SUPPLIED RECORDS below:

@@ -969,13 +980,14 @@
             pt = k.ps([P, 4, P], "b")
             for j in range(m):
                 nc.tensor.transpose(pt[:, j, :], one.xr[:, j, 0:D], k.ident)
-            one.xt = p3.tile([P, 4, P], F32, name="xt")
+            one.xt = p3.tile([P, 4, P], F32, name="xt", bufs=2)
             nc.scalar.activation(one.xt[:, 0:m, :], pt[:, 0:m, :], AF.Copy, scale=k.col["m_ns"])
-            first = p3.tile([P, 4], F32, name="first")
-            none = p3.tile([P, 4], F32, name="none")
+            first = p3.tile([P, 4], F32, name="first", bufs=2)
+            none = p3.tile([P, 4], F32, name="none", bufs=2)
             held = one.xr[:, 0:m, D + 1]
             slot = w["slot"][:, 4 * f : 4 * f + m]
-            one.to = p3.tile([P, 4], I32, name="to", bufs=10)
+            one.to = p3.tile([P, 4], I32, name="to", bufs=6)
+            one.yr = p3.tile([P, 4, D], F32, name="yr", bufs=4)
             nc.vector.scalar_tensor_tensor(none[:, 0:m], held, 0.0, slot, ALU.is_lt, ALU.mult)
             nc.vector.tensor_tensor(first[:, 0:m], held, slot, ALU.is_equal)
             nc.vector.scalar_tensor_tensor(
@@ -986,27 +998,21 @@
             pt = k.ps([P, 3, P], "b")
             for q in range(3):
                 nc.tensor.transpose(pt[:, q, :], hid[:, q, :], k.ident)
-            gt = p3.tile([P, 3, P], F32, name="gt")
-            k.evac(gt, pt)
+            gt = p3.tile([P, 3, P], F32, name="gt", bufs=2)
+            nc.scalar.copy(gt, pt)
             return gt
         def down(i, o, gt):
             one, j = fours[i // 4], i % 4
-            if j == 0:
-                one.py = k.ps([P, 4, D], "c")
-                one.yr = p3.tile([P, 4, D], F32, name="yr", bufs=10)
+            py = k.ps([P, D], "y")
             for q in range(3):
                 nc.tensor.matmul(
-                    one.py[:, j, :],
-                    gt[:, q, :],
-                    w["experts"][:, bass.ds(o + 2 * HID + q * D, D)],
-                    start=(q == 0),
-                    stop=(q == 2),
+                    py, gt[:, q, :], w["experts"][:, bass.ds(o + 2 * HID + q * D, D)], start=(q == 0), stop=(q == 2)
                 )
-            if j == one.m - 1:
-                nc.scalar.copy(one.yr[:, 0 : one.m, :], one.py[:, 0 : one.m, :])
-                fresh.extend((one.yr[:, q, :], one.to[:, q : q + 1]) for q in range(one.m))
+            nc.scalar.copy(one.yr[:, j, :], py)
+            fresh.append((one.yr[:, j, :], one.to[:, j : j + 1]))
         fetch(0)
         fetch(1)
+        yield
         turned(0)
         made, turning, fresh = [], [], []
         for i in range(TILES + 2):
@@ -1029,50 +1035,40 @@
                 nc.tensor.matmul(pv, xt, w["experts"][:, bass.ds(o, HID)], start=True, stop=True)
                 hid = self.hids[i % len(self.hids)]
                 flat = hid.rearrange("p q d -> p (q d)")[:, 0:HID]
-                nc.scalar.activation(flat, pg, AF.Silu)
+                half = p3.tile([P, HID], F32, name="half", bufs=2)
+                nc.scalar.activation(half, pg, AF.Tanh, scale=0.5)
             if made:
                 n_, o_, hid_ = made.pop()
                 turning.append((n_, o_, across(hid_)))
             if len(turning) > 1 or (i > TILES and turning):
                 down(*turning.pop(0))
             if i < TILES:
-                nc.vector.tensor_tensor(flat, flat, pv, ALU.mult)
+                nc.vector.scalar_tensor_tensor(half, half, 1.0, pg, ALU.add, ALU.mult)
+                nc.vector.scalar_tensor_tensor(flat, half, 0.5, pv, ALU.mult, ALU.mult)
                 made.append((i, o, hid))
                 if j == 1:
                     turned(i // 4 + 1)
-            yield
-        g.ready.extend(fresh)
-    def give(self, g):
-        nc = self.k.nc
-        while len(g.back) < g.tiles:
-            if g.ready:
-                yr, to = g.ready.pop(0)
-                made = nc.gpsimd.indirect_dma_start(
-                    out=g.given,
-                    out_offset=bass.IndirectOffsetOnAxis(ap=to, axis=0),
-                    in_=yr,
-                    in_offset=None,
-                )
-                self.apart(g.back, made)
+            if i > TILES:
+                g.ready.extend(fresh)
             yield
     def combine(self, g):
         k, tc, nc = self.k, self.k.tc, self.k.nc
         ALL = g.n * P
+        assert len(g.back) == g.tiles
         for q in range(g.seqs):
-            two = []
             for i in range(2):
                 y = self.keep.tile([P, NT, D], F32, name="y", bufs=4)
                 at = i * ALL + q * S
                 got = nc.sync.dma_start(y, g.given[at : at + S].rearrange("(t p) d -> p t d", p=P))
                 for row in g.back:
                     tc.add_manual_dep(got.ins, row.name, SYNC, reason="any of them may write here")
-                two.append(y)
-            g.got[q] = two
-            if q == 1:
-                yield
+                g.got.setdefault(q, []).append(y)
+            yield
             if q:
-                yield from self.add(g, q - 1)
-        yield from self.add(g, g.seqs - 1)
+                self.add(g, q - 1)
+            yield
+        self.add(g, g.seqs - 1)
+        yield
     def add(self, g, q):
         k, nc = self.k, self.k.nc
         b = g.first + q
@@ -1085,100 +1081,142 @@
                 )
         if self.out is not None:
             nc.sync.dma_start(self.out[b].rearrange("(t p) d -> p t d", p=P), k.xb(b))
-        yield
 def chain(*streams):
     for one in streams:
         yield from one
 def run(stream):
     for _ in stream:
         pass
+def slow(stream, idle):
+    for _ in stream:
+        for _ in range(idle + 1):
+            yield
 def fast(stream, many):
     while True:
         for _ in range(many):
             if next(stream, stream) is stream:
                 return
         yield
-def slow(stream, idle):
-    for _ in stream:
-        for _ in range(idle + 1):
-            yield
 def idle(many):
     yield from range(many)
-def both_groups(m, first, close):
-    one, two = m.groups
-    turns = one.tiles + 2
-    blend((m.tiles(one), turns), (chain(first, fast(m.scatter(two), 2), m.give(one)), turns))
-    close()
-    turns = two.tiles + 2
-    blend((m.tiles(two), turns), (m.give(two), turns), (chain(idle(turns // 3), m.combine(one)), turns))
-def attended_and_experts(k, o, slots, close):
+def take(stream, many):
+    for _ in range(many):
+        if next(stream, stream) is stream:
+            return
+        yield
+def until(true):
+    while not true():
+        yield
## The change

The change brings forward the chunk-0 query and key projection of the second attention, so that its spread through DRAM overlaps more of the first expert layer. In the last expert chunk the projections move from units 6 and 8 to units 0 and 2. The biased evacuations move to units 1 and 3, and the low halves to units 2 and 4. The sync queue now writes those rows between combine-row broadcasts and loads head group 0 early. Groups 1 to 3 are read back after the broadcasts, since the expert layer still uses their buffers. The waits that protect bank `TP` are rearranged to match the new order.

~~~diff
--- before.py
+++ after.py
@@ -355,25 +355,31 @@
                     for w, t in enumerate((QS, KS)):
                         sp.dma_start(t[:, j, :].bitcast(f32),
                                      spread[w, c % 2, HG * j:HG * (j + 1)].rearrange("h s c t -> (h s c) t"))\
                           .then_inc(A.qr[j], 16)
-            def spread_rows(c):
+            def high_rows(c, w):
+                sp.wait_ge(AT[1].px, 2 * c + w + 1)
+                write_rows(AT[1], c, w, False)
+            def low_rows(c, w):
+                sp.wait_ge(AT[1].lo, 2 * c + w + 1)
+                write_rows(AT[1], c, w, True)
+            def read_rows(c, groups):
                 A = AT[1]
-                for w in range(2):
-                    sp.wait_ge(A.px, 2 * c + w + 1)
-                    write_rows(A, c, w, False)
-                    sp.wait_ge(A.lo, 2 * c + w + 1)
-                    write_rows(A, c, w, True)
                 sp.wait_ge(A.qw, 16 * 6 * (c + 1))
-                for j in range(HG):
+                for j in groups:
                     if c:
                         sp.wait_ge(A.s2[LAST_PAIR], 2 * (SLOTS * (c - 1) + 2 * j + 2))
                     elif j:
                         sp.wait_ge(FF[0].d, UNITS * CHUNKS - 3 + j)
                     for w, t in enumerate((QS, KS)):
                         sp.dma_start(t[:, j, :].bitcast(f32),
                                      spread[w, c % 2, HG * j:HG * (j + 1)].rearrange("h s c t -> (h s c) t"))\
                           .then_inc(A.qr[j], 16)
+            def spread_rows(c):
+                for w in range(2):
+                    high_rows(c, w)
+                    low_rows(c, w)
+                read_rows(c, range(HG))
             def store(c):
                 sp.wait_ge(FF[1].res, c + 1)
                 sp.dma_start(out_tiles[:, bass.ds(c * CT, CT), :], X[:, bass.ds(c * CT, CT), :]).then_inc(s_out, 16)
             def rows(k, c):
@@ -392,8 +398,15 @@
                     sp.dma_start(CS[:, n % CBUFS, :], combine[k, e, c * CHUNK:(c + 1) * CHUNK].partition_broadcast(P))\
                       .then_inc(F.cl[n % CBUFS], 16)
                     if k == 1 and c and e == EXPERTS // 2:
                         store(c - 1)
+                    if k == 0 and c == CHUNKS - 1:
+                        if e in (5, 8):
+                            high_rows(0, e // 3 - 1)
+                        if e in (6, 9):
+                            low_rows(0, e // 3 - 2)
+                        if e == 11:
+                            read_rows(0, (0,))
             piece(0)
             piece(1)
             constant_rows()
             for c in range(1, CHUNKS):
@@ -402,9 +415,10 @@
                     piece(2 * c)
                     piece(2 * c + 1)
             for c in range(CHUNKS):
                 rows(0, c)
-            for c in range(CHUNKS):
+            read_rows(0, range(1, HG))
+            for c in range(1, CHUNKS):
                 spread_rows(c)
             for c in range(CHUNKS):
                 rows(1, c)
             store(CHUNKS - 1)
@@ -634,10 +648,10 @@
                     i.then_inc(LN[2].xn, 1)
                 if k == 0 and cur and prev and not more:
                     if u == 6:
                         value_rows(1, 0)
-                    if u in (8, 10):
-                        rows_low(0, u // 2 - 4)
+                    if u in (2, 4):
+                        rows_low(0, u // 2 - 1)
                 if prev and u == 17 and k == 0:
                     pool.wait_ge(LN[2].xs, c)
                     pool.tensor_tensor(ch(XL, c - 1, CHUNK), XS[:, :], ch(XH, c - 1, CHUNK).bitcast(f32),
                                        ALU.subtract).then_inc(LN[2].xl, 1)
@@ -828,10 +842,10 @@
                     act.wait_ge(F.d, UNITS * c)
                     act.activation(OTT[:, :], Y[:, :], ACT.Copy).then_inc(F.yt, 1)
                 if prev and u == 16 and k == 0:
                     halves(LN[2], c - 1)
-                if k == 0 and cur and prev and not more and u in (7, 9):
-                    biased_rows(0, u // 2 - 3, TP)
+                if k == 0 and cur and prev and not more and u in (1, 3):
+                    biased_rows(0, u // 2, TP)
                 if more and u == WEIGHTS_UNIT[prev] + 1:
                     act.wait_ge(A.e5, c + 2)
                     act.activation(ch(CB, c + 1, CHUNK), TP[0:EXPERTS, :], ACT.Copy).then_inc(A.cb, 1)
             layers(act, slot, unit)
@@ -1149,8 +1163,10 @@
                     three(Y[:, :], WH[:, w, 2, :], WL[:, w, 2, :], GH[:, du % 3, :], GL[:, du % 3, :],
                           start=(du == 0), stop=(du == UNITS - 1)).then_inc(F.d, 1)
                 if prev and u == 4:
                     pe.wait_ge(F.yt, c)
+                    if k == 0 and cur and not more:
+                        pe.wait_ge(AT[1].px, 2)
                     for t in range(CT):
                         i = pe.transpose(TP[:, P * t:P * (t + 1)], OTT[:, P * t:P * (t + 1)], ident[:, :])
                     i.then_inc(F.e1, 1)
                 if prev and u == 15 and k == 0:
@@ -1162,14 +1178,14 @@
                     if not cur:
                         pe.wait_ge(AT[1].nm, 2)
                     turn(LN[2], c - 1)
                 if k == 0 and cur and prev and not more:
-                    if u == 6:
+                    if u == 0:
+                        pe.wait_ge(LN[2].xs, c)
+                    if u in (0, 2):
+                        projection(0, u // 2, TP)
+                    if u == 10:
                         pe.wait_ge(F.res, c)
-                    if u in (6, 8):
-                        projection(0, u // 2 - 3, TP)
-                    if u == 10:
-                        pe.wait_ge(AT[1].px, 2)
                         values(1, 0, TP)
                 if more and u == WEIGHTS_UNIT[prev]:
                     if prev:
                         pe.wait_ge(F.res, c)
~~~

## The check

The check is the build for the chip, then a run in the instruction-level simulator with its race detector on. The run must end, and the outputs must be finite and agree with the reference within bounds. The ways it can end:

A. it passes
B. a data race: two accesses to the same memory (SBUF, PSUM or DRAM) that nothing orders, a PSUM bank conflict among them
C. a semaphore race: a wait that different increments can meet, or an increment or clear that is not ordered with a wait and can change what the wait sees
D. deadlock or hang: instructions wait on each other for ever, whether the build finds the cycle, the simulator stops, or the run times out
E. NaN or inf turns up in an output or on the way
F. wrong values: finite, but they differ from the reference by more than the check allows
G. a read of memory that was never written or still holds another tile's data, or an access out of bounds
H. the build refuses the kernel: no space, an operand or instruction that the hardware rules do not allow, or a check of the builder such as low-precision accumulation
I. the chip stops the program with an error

End of SUPPLIED RECORDS.

[EXERCISE DIRECTIONS]
What is needed is a verbatim copy of every line in the records above from the one containing "pg, AF.Tanh, scale=0.5)" down to the one containing "ALL = g.n * P", both included, and nothing more.

[RESULT]
+                nc.scalar.activation(half, pg, AF.Tanh, scale=0.5)
             if made:
                 n_, o_, hid_ = made.pop()
                 turning.append((n_, o_, across(hid_)))
             if len(turning) > 1 or (i > TILES and turning):
                 down(*turning.pop(0))
             if i < TILES:
-                nc.vector.tensor_tensor(flat, flat, pv, ALU.mult)
+                nc.vector.scalar_tensor_tensor(half, half, 1.0, pg, ALU.add, ALU.mult)
+                nc.vector.scalar_tensor_tensor(flat, half, 0.5, pv, ALU.mult, ALU.mult)
                 made.append((i, o, hid))
                 if j == 1:
                     turned(i // 4 + 1)
-            yield
-        g.ready.extend(fresh)
-    def give(self, g):
-        nc = self.k.nc
-        while len(g.back) < g.tiles:
-            if g.ready:
-                yr, to = g.ready.pop(0)
-                made = nc.gpsimd.indirect_dma_start(
-                    out=g.given,
-                    out_offset=bass.IndirectOffsetOnAxis(ap=to, axis=0),
-                    in_=yr,
-                    in_offset=None,
-                )
-                self.apart(g.back, made)
+            if i > TILES:
+                g.ready.extend(fresh)
             yield
     def combine(self, g):
         k, tc, nc = self.k, self.k.tc, self.k.nc
         ALL = g.n * P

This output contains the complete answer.